Note that accessing supported versions of this software requires a Moonshot compatible client - see the next section for details on which clients are supported.

Any versions not listed below have not yet been tested. If you do so, please let us know!

VersionCompatible?Notes
Apache 2.4(tick)Using both the Moonshot and the RedHat GSSAPI mod_auth_gssapi modules
Apache 2.2(tick)Using the Moonshot mod_auth_gssapi module
Apache 2.0(question) 
Apache 1.3(question) 

3. Installation & Configuration

How you set up a Moonshot-enabled version of the Apache HTTP server will differ depending on your OS. See the relevant pages for your particular distribution:

Instructions for building the module manually for RHEL-based platforms can be found here.

4. Client Compatibility

The following clients are known to work with this server software using Moonshot authentication (click on the link to see further information about enabling Moonshot in that client):

5. Next Steps

Once you have installed the software, what happens next?

5.1. Account Mapping

To Come

5.2. Testing

The simplest way to test the Apache Moonshot integration is to create a simple script, protected by Moonshot. To do this, do the following:

  1. Create a simple script to protect by creating a directory for cgi scripts.

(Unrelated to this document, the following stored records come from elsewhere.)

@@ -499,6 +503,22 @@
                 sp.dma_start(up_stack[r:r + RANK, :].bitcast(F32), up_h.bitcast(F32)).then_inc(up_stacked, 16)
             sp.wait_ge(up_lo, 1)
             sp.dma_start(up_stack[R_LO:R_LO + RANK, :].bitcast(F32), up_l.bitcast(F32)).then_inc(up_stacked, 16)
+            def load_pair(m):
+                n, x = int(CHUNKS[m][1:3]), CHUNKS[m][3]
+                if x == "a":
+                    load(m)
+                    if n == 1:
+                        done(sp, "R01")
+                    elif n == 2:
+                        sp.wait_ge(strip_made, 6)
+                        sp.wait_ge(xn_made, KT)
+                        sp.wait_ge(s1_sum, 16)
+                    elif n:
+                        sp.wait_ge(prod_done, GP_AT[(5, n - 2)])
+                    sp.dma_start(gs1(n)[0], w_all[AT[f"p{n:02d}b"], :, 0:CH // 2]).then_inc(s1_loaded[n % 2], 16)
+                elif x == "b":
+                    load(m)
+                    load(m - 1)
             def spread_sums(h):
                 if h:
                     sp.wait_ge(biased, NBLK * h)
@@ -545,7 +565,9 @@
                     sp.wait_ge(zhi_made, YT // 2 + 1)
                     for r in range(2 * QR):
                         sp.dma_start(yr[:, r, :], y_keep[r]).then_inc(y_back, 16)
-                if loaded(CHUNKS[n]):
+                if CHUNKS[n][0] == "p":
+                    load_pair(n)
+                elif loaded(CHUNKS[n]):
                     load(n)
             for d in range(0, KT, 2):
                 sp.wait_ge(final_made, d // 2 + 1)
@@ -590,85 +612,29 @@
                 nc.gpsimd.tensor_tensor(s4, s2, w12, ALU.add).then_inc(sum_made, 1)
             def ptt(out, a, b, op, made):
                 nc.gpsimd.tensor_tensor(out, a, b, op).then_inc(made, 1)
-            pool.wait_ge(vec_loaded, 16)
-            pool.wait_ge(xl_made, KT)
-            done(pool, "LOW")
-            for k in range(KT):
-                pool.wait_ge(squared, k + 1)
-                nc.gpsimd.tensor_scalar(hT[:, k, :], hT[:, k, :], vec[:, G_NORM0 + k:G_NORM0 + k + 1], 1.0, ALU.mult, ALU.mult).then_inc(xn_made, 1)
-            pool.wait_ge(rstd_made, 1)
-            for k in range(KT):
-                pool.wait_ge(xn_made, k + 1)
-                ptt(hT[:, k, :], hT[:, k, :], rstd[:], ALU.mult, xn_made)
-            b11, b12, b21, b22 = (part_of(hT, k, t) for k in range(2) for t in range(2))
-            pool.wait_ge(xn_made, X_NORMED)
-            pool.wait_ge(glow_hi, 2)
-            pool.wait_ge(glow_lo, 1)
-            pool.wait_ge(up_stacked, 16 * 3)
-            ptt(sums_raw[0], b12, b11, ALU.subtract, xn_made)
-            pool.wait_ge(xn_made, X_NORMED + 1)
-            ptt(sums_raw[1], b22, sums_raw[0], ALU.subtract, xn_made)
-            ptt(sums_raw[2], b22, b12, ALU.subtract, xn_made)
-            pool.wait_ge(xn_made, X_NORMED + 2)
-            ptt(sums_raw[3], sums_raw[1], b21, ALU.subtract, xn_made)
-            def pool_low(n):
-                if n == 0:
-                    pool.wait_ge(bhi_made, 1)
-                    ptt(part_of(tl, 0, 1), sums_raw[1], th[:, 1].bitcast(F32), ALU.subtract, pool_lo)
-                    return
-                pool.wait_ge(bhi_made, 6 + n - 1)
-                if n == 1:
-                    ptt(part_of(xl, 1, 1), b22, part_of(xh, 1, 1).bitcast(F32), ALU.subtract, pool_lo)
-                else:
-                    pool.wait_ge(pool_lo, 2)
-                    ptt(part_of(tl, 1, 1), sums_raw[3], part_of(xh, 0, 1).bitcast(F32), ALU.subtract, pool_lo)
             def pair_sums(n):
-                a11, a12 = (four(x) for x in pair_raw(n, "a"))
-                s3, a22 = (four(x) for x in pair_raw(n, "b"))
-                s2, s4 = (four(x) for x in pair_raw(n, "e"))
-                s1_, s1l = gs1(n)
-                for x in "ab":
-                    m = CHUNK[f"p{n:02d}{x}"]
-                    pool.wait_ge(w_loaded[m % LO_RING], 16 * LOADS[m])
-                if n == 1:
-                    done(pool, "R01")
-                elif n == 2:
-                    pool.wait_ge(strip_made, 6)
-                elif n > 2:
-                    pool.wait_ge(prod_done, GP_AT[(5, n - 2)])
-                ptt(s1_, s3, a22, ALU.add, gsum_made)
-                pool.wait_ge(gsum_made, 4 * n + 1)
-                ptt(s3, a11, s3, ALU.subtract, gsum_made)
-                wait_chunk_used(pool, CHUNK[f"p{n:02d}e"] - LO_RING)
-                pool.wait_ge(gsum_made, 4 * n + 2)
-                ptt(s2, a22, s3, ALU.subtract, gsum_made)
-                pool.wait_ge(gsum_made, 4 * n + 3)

    $ mkdir /var/www/moonshot
  2. Create a script in that directory called "hello.cgi" with the following content:

    #!/bin/sh
    # disable filename globbing
    set -f
    echo Content-type: text/plain
    echo
    echo "Hello $REMOTE_USER, you have successfully authenticated."
    echo "If an identifier is not displayed after Hello, but you can see this page, then your IdP is not releasing the AAA User-Name attribute to this service and you are anonymous."
    echo
    echo "Some information about your server:"
    echo SERVER_SOFTWARE = $SERVER_SOFTWARE
    echo SERVER_NAME = $SERVER_NAME
    echo GATEWAY_INTERFACE = $GATEWAY_INTERFACE
    echo SERVER_PROTOCOL = $SERVER_PROTOCOL
    echo SERVER_PORT = $SERVER_PORT
    echo REQUEST_METHOD = $REQUEST_METHOD
    echo HTTP_ACCEPT = "$HTTP_ACCEPT"
    echo PATH_INFO = "$PATH_INFO"
    echo PATH_TRANSLATED = "$PATH_TRANSLATED"
    echo SCRIPT_NAME = "$SCRIPT_NAME"
    echo QUERY_STRING = "$QUERY_STRING"
    echo REMOTE_HOST = $REMOTE_HOST
    echo REMOTE_ADDR = $REMOTE_ADDR
    echo REMOTE_USER = $REMOTE_USER
    echo AUTH_TYPE = $AUTH_TYPE
    echo CONTENT_TYPE = $CONTENT_TYPE
    echo CONTENT_LENGTH = $CONTENT_LENGTH
    
    
  3. Set the permissions appropriately:

    $ chown -R www-data /var/www/moonshot && chmod 755 /var/www/moonshot/hello.cgi
  4. Configure Apache to protect this location, by creating a file at /etc/apache2/conf.d/moonshot.conf with the following content:

    <Directory "/var/www/moonshot/">
        AuthType Negotiate
        Require valid-user
        AddHandler cgi-script .cgi
        Options +ExecCGI
    </Directory> 
  5. Restart Apache2

    $ service apache2 restart
  6. Test by browsing to http://$yourservername/moonshot/hello.cgi with a compatible browser.

6. Troubleshooting

6.1. RP Proxy configuration

6.1.1. Populating REMOTE_USER

Web services often rely on the REMOTE_USER Apache environment variable for user information, such as a local user account or a pseudonymous identifier.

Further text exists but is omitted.